Efficient energy harvesting from organic waste

This technology describes an efficient method to convert food and other organic wastes into biofuels, offering both a method of modern sanitation and a source of renewable energy.

Unmet Need: Practical method for bioconversion of organic wastes into fuels

Food waste and other organic waste streams contain large amounts of untapped chemical energy that could be harnessed to create energy carriers while simultaneously treating wastes and bringing modern sanitation to the developing world. Conversion of such waste into usable energy sources is theoretically possible using microorganisms such as bacteria. However, existing methods to accomplish this bioconversion are inefficient and costly to implement.

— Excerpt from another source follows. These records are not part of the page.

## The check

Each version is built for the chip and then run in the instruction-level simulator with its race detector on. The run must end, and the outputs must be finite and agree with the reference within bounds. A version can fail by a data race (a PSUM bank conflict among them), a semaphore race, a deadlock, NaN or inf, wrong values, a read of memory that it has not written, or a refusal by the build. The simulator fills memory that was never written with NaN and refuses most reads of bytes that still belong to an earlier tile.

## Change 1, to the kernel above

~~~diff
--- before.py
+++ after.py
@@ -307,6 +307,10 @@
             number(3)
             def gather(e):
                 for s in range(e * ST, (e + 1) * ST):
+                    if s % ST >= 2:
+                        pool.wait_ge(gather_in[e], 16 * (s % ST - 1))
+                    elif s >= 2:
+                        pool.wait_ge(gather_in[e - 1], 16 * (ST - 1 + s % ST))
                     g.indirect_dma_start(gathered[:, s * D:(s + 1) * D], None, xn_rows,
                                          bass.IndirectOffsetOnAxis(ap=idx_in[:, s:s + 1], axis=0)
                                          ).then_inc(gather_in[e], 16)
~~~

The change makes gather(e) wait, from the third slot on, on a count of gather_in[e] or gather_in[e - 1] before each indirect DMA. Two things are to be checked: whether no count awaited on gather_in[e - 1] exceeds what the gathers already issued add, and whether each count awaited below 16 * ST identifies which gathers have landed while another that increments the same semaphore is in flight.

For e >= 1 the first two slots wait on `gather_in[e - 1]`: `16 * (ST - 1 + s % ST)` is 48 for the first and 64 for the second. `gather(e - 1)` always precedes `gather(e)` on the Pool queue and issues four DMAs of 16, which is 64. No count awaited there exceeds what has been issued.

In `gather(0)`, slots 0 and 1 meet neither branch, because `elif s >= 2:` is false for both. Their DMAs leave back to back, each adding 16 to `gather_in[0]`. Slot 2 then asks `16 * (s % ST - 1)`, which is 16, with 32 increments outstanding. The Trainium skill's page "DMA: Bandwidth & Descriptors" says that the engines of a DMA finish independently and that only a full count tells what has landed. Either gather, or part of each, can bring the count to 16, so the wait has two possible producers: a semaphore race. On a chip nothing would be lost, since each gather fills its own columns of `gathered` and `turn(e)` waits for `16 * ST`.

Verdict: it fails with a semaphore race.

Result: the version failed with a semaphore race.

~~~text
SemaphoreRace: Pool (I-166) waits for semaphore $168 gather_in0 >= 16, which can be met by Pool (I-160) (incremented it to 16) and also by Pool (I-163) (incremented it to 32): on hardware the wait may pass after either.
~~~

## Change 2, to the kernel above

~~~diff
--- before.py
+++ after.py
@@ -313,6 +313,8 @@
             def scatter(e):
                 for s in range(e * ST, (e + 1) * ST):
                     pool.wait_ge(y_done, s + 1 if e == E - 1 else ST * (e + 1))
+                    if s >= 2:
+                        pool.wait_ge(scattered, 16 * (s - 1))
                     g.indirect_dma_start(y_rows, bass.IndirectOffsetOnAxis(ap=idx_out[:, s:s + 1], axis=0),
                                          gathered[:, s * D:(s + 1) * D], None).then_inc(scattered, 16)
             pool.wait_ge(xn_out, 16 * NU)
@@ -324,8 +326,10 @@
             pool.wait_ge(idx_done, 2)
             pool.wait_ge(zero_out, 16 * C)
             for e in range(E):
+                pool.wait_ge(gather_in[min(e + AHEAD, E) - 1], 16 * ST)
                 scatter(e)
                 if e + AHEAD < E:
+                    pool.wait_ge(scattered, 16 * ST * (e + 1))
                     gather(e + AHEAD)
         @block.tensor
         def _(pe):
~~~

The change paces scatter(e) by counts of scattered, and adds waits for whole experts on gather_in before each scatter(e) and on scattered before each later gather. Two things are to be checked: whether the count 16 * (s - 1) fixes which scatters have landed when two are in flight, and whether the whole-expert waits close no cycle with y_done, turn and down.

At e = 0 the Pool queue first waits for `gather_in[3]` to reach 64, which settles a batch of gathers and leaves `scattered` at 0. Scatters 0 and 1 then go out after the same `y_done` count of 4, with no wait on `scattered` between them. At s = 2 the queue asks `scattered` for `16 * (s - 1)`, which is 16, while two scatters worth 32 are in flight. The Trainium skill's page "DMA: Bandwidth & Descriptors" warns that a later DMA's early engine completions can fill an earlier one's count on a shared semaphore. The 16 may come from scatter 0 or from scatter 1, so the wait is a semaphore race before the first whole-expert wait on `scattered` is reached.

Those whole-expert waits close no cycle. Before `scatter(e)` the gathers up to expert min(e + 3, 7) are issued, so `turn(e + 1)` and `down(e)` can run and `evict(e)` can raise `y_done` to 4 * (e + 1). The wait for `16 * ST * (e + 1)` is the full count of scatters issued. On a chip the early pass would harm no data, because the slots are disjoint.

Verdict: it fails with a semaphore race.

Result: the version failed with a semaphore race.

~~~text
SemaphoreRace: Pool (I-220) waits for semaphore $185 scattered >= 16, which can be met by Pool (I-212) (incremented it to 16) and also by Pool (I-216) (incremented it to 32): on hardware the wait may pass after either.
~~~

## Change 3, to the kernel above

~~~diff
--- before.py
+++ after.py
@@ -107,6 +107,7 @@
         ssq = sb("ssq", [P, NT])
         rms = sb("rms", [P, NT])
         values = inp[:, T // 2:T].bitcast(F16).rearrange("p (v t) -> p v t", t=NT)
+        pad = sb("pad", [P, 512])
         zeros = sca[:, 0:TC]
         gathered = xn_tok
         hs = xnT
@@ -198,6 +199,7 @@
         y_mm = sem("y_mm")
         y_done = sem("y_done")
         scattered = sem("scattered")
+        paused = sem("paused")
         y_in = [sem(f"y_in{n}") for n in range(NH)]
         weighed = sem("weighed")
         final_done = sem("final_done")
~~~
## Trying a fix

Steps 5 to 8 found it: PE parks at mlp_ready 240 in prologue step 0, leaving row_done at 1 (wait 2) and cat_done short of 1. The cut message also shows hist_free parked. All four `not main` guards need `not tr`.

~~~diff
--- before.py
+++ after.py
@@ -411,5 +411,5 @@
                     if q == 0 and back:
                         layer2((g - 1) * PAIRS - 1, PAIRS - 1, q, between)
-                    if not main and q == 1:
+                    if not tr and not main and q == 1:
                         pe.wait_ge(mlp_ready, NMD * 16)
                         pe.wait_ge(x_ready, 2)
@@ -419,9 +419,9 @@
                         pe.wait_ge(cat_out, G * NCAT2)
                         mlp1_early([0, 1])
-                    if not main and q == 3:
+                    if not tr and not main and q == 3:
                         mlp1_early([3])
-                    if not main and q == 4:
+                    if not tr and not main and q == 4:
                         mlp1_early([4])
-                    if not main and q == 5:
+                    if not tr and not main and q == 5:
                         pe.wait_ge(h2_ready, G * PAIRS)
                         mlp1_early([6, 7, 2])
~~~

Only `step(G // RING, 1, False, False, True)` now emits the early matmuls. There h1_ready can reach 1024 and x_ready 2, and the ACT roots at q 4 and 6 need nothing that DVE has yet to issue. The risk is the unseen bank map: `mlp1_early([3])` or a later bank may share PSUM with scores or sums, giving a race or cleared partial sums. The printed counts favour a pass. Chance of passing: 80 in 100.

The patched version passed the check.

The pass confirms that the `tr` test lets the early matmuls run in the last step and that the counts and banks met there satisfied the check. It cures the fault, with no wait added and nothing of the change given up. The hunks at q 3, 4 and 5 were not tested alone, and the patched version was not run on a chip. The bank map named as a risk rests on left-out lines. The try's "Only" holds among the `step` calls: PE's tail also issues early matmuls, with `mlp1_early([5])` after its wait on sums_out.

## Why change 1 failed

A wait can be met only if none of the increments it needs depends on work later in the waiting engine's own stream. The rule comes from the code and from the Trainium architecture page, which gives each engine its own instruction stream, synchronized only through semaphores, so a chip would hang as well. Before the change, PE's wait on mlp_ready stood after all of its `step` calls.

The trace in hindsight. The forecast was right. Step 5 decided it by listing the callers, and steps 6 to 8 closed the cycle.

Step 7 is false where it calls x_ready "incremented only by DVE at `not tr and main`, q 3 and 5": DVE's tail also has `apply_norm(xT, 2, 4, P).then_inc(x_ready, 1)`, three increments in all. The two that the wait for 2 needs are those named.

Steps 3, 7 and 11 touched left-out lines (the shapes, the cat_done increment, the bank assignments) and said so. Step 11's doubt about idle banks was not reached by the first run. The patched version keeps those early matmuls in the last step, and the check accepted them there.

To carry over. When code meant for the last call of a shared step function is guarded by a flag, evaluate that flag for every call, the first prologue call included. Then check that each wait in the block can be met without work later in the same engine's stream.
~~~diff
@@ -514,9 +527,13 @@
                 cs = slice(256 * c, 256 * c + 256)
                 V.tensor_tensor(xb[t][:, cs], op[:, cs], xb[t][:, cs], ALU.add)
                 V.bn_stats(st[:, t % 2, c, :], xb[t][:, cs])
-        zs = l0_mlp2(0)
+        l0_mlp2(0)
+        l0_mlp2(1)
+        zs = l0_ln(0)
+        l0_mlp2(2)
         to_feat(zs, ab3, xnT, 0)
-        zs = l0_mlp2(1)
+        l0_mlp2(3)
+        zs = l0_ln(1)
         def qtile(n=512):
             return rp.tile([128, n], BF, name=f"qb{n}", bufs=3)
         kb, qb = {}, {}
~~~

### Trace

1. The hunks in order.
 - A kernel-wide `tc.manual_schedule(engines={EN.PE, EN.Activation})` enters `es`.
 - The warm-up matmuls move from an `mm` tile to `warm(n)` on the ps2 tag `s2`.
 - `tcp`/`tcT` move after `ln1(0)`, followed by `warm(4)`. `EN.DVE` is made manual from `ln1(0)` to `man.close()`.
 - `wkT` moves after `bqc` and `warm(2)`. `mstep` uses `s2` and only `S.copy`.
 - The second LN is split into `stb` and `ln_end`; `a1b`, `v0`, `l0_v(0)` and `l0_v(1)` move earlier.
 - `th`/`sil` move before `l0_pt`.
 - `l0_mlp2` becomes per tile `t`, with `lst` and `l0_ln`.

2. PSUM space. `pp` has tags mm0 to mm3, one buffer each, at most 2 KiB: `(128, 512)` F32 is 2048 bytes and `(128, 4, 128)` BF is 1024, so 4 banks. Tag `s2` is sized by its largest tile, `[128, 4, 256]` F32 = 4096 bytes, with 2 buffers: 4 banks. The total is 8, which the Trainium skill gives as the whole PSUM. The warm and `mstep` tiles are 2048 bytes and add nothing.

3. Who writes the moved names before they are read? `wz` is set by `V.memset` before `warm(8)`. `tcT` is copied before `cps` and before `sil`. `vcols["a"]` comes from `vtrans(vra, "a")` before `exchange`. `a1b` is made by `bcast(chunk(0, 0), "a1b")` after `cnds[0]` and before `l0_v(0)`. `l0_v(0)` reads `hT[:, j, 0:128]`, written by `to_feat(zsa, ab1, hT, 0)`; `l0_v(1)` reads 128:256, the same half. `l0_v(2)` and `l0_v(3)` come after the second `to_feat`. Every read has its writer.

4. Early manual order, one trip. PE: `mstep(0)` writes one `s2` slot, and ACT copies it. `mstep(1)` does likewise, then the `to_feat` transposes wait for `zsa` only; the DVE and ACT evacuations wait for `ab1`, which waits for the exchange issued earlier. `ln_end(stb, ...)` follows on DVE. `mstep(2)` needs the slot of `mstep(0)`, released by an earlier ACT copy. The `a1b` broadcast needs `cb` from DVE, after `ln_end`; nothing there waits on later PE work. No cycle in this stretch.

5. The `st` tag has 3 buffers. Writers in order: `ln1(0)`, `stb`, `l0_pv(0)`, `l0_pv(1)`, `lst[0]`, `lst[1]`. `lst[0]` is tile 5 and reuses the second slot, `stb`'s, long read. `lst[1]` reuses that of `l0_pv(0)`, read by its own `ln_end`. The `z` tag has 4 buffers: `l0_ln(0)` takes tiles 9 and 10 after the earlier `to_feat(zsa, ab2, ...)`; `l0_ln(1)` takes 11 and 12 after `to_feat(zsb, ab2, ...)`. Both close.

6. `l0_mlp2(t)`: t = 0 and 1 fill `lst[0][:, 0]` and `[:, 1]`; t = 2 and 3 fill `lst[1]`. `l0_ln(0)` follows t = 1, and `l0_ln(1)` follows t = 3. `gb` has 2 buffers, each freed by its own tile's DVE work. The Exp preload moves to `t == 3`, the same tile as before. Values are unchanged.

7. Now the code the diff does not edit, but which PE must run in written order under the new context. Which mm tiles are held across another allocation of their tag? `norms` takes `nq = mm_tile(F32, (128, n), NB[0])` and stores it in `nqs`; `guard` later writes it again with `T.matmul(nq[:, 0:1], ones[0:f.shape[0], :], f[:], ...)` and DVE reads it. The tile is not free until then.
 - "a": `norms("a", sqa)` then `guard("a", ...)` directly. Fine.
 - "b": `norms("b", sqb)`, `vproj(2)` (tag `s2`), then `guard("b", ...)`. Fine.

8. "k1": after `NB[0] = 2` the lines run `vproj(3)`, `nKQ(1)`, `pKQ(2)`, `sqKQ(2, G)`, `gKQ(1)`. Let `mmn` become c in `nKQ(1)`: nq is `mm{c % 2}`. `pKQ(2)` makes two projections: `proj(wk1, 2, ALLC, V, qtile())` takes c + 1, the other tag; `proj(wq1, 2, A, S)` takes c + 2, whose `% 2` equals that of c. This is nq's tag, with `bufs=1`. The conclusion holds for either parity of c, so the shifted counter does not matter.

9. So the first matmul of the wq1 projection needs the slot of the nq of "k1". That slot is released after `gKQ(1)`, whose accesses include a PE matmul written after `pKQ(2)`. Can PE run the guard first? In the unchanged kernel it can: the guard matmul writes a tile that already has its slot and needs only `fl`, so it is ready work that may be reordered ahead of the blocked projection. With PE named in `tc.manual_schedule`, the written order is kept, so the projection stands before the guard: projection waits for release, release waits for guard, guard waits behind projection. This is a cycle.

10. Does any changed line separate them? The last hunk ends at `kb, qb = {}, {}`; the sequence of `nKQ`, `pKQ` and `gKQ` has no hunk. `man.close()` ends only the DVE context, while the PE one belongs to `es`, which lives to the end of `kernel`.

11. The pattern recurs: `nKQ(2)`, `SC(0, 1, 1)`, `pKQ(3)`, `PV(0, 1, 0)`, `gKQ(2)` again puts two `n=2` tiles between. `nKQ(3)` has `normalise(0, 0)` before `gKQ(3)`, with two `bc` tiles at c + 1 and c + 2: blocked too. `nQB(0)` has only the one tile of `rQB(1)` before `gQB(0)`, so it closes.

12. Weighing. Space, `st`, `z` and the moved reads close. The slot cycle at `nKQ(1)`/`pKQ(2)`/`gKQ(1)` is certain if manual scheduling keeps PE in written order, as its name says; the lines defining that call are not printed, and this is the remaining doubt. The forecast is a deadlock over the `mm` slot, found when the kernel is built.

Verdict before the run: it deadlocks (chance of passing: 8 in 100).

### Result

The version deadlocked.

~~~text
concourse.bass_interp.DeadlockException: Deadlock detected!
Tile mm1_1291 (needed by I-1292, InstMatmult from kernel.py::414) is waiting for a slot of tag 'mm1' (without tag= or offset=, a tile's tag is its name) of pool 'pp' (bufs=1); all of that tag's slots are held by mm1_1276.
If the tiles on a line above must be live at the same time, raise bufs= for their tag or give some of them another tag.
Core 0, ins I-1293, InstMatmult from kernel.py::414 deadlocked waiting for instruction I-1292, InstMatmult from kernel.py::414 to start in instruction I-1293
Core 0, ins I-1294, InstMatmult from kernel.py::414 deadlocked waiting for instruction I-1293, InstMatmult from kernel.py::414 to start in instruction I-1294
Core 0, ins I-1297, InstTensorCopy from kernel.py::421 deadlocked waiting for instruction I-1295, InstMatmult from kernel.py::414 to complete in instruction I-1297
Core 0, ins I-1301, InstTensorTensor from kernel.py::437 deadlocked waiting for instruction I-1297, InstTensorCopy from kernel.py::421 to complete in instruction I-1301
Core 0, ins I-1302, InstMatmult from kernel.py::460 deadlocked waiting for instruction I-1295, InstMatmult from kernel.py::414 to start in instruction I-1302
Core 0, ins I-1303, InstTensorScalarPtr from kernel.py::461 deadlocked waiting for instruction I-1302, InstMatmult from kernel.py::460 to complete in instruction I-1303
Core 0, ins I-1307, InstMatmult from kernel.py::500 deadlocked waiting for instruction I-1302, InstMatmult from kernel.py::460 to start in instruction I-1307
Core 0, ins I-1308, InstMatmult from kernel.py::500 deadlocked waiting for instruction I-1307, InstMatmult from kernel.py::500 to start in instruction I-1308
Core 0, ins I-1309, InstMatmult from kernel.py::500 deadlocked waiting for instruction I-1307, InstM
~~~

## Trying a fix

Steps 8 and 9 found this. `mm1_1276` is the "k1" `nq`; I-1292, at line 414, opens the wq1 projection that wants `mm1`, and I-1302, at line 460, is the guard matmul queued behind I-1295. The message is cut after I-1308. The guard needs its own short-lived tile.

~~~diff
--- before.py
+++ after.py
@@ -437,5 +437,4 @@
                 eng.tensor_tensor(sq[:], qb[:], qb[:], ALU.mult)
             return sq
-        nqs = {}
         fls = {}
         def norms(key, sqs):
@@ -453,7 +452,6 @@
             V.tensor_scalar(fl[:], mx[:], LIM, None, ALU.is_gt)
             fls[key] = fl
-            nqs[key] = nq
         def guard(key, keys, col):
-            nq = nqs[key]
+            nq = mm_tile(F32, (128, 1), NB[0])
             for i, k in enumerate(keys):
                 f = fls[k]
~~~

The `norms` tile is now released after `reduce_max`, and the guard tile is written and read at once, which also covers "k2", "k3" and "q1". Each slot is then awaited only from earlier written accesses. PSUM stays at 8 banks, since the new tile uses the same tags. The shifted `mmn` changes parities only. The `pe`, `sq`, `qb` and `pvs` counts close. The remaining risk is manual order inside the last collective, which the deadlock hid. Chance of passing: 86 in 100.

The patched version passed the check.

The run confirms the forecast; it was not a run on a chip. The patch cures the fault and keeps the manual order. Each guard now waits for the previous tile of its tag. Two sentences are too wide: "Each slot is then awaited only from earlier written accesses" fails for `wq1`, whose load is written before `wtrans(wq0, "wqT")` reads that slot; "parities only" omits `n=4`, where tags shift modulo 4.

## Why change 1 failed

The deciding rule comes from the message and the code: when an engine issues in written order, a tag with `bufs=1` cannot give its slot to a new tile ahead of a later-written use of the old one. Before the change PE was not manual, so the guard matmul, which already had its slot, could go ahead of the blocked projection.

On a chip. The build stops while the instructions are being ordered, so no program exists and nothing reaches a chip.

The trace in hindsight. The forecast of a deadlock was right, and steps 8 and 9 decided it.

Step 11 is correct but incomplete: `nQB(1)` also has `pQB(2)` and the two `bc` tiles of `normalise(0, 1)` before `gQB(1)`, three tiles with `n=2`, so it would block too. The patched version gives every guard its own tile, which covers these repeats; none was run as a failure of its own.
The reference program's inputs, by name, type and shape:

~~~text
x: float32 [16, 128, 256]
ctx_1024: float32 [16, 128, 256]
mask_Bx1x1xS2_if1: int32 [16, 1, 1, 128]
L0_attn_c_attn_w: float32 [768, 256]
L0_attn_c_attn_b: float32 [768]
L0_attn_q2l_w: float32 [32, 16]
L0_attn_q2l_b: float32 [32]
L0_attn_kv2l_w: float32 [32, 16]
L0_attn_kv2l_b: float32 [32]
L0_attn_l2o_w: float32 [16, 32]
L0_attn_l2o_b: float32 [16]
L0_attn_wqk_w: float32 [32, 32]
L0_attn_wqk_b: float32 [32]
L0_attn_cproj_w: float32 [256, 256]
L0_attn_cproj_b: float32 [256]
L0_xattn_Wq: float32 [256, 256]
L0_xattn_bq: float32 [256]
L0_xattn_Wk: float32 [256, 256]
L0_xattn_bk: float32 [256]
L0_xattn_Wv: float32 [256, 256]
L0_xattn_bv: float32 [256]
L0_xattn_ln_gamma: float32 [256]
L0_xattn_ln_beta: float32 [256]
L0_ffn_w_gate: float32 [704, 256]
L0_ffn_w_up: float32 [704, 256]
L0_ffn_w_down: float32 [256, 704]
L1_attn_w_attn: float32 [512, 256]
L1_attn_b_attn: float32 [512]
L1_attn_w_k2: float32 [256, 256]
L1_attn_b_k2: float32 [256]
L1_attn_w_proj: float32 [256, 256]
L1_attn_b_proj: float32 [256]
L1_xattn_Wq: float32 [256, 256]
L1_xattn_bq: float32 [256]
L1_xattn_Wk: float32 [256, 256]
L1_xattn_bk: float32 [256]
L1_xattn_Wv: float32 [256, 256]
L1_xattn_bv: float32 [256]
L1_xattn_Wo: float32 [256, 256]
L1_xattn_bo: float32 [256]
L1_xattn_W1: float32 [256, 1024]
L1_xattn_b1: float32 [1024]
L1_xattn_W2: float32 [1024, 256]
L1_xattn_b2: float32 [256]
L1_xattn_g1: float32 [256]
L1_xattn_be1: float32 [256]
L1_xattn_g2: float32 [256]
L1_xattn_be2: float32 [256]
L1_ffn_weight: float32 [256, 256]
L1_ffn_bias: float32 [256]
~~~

The Technology: Combined anaerobic and aerobic digestion for efficient energy harvesting

This technology describes an efficient method to convert food wastes and other organic wastes into biofuels by unifying anaerobic and aerobic digestion into a combined two-step process. In the anaerobic phase, raw organic wastes are converted into methane and volatile fatty acids. These fatty acids can then be subjected to an aerobic digestion that converts them into non-edible lipids that serve as a source for biofuels. Moreover, this method improves the speed and yield of anaerobic digestion by modifying the timing of waste introduction into the reactor, resulting in better mixing of the waste slurry and more efficient distribution of the bacteria responsible for digestion. Since this technology only optimizes how waste is introduced to a reactor, it is generally unnecessary to replace or substantially modify existing digestion tanks, making implementation cost-effective and achievable in both developed and emerging markets.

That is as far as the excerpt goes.